**DATA TO EXAMINE:**
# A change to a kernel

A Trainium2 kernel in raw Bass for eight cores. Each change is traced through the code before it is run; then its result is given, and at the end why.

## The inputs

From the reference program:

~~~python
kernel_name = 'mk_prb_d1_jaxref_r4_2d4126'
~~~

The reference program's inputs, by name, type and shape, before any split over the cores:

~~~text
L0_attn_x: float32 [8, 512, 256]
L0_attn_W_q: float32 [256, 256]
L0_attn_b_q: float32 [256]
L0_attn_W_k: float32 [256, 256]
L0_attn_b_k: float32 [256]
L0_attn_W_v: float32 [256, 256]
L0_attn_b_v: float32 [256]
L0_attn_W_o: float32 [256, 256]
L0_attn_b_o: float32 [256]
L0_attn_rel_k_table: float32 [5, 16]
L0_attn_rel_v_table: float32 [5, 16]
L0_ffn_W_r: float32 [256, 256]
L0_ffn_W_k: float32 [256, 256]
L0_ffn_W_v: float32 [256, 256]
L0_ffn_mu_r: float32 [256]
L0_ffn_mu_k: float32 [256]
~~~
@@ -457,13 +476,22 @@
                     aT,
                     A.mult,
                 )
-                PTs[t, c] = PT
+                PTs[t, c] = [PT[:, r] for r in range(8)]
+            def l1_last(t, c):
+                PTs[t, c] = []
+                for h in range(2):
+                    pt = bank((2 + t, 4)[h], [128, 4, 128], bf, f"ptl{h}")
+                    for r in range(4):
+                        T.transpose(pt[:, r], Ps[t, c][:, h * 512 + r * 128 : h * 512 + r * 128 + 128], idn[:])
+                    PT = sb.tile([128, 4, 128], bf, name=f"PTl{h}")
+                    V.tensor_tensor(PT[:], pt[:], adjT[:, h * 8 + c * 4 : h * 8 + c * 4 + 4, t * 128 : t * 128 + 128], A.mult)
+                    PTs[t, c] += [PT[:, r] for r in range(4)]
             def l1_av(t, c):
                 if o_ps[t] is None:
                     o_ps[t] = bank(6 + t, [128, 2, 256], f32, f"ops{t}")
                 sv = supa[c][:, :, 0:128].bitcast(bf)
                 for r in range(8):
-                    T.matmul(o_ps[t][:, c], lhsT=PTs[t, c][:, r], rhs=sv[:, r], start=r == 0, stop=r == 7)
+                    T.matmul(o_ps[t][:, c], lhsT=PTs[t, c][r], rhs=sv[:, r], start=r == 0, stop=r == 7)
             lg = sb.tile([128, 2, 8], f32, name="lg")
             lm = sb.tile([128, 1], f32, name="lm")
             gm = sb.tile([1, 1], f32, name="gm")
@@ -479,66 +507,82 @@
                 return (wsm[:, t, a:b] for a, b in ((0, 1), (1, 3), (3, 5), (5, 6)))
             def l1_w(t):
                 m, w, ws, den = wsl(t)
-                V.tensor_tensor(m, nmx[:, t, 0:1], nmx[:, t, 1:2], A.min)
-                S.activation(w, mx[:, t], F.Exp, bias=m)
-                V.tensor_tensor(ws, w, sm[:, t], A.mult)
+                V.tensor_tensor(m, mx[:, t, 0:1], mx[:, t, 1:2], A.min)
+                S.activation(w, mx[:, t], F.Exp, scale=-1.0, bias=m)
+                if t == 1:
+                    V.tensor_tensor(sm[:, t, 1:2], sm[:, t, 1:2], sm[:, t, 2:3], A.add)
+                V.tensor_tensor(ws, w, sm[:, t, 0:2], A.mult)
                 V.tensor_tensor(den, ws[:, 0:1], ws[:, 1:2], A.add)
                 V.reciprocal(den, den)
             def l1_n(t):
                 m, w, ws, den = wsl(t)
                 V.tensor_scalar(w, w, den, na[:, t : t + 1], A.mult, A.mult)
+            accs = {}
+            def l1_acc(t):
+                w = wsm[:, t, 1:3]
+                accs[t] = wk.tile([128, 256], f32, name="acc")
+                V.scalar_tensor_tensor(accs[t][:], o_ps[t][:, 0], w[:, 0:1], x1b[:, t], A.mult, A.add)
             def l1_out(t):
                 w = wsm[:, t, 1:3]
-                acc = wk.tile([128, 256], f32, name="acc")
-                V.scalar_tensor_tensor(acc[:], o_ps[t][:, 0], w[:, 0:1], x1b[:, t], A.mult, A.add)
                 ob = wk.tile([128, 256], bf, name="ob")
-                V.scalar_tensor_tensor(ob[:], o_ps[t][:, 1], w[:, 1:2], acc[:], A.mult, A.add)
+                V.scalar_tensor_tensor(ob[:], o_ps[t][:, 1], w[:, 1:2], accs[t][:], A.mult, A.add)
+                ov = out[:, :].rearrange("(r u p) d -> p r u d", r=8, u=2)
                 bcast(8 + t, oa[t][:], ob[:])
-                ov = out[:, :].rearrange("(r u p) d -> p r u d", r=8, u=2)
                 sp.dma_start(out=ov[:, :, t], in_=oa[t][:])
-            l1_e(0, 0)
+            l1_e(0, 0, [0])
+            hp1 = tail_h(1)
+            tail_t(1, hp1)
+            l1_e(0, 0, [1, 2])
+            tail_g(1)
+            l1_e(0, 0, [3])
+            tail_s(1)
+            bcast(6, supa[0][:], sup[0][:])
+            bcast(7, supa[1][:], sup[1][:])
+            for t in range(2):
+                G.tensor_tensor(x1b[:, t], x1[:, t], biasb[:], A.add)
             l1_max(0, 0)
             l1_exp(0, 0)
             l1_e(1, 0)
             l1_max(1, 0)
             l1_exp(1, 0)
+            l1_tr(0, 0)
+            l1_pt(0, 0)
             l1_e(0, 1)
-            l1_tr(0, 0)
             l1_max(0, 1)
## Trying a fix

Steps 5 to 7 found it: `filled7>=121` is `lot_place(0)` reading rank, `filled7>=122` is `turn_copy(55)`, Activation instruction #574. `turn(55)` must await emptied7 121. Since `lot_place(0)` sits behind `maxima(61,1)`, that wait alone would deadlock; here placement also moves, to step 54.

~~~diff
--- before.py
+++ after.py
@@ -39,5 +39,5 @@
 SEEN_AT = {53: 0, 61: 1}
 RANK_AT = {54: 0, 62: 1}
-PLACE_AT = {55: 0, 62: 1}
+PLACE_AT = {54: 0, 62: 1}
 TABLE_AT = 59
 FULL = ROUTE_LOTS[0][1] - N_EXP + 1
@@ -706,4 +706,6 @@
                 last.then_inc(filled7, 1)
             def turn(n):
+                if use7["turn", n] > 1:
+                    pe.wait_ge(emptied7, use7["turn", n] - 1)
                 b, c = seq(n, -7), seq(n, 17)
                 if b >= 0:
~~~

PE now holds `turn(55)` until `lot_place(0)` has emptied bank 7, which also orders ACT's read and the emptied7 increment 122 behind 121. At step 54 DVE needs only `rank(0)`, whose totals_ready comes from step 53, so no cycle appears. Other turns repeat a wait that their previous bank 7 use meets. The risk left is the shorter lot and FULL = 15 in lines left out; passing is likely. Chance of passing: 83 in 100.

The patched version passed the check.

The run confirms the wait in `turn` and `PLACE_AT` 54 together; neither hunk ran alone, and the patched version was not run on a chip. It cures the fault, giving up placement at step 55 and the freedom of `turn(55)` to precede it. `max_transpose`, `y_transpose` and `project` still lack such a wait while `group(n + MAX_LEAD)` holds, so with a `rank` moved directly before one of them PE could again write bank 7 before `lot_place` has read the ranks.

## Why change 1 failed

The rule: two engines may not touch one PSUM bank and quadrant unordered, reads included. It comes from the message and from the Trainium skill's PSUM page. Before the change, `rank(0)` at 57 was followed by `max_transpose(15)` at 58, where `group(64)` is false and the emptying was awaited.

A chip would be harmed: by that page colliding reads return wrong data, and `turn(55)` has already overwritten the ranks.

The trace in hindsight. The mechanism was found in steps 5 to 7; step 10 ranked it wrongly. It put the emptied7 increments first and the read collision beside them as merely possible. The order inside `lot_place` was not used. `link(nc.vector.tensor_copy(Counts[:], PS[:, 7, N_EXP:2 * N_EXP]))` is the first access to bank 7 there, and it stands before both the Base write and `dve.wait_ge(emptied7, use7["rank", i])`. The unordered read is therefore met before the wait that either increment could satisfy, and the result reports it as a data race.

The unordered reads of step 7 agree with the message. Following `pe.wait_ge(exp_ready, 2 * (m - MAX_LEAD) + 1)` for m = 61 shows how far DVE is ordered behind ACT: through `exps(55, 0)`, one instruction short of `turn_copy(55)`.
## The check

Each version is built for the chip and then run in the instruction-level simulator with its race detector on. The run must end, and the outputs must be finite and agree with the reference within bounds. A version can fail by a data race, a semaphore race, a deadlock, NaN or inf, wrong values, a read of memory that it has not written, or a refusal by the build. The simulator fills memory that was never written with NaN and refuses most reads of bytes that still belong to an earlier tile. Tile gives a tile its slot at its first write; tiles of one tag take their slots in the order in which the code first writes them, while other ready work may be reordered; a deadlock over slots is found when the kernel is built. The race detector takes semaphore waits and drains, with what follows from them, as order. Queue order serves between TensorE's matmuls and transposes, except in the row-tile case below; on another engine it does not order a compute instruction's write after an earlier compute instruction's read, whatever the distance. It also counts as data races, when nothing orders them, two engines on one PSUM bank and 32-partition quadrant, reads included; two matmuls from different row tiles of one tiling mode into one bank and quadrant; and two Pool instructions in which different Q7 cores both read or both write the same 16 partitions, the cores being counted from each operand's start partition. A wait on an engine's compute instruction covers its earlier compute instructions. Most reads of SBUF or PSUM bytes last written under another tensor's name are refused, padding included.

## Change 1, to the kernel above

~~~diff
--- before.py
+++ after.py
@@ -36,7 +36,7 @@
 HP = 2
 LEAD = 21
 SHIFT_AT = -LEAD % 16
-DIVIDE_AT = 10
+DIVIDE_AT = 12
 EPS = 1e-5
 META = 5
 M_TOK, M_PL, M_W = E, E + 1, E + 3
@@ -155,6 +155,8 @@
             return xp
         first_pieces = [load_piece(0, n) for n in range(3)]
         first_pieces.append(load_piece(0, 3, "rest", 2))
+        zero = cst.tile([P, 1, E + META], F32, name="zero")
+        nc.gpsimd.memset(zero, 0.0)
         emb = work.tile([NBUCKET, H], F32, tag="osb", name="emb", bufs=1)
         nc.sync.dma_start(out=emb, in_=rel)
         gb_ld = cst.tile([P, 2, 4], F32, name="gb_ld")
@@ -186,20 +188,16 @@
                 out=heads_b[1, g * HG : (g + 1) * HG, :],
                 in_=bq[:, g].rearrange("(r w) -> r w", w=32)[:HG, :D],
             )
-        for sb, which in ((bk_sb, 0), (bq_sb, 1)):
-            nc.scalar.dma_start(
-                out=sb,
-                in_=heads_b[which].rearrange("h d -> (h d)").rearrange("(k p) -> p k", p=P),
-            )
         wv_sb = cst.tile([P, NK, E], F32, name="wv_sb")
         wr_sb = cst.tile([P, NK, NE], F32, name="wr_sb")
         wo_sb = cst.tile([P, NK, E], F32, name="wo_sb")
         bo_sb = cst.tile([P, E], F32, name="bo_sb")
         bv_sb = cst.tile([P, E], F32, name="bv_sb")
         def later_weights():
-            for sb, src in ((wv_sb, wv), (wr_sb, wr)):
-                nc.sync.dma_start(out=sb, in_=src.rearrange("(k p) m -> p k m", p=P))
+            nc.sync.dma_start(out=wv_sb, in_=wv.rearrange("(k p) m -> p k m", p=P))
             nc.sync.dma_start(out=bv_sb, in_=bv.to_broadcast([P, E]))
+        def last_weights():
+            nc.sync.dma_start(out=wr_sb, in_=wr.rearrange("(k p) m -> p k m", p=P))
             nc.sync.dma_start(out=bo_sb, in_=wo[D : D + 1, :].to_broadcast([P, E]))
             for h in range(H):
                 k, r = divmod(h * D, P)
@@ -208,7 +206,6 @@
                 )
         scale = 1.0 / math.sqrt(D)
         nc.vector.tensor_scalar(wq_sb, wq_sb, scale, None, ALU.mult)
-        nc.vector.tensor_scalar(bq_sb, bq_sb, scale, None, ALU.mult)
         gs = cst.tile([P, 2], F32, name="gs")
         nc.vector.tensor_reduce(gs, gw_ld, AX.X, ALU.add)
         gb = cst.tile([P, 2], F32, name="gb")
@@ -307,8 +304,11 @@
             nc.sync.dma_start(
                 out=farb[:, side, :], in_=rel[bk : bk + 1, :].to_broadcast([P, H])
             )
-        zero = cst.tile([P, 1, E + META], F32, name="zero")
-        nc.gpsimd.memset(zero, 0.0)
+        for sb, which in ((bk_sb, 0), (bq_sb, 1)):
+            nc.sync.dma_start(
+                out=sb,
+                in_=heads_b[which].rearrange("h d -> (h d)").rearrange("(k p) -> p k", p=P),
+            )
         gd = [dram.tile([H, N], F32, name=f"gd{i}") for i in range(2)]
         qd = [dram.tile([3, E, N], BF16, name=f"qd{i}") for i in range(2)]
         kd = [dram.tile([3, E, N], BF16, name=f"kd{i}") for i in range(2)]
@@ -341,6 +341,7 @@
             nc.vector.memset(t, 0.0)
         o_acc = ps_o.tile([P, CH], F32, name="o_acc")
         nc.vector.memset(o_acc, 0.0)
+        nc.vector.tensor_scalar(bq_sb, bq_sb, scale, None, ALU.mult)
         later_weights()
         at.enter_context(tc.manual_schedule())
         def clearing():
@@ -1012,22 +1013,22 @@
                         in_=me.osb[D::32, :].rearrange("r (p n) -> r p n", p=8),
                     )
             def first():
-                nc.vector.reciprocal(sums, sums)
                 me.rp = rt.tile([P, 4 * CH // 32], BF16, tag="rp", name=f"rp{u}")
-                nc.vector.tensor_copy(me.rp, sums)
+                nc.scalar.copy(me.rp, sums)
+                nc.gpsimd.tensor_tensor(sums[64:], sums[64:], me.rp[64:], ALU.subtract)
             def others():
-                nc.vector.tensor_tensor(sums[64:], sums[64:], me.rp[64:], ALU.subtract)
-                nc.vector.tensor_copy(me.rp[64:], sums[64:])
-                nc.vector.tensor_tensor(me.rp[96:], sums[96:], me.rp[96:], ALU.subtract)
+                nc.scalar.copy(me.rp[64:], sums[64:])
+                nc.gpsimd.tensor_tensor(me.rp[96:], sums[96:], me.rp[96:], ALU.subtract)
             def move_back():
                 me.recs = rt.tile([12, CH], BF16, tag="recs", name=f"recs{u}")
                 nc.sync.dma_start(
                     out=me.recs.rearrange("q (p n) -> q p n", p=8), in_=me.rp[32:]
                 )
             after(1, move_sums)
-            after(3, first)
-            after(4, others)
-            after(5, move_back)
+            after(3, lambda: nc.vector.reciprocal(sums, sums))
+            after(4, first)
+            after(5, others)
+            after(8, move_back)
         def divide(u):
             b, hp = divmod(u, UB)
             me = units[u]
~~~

**TO DO:**
Retype only this portion of the data above: the line containing "## The inputs", the line containing "L0_ffn_W_r: float32 [256, 256]", and all lines between them, exactly.

**WRITTEN RESPONSE:**
## The inputs

From the reference program:

~~~python
kernel_name = 'mk_prb_d1_jaxref_r4_2d4126'
~~~

The reference program's inputs, by name, type and shape, before any split over the cores:

~~~text
L0_attn_x: float32 [8, 512, 256]
L0_attn_W_q: float32 [256, 256]
L0_attn_b_q: float32 [256]
L0_attn_W_k: float32 [256, 256]
L0_attn_b_k: float32 [256]
L0_attn_W_v: float32 [256, 256]
L0_attn_b_v: float32 [256]
L0_attn_W_o: float32 [256, 256]
L0_attn_b_o: float32 [256]
L0_attn_rel_k_table: float32 [5, 16]
L0_attn_rel_v_table: float32 [5, 16]
L0_ffn_W_r: float32 [256, 256]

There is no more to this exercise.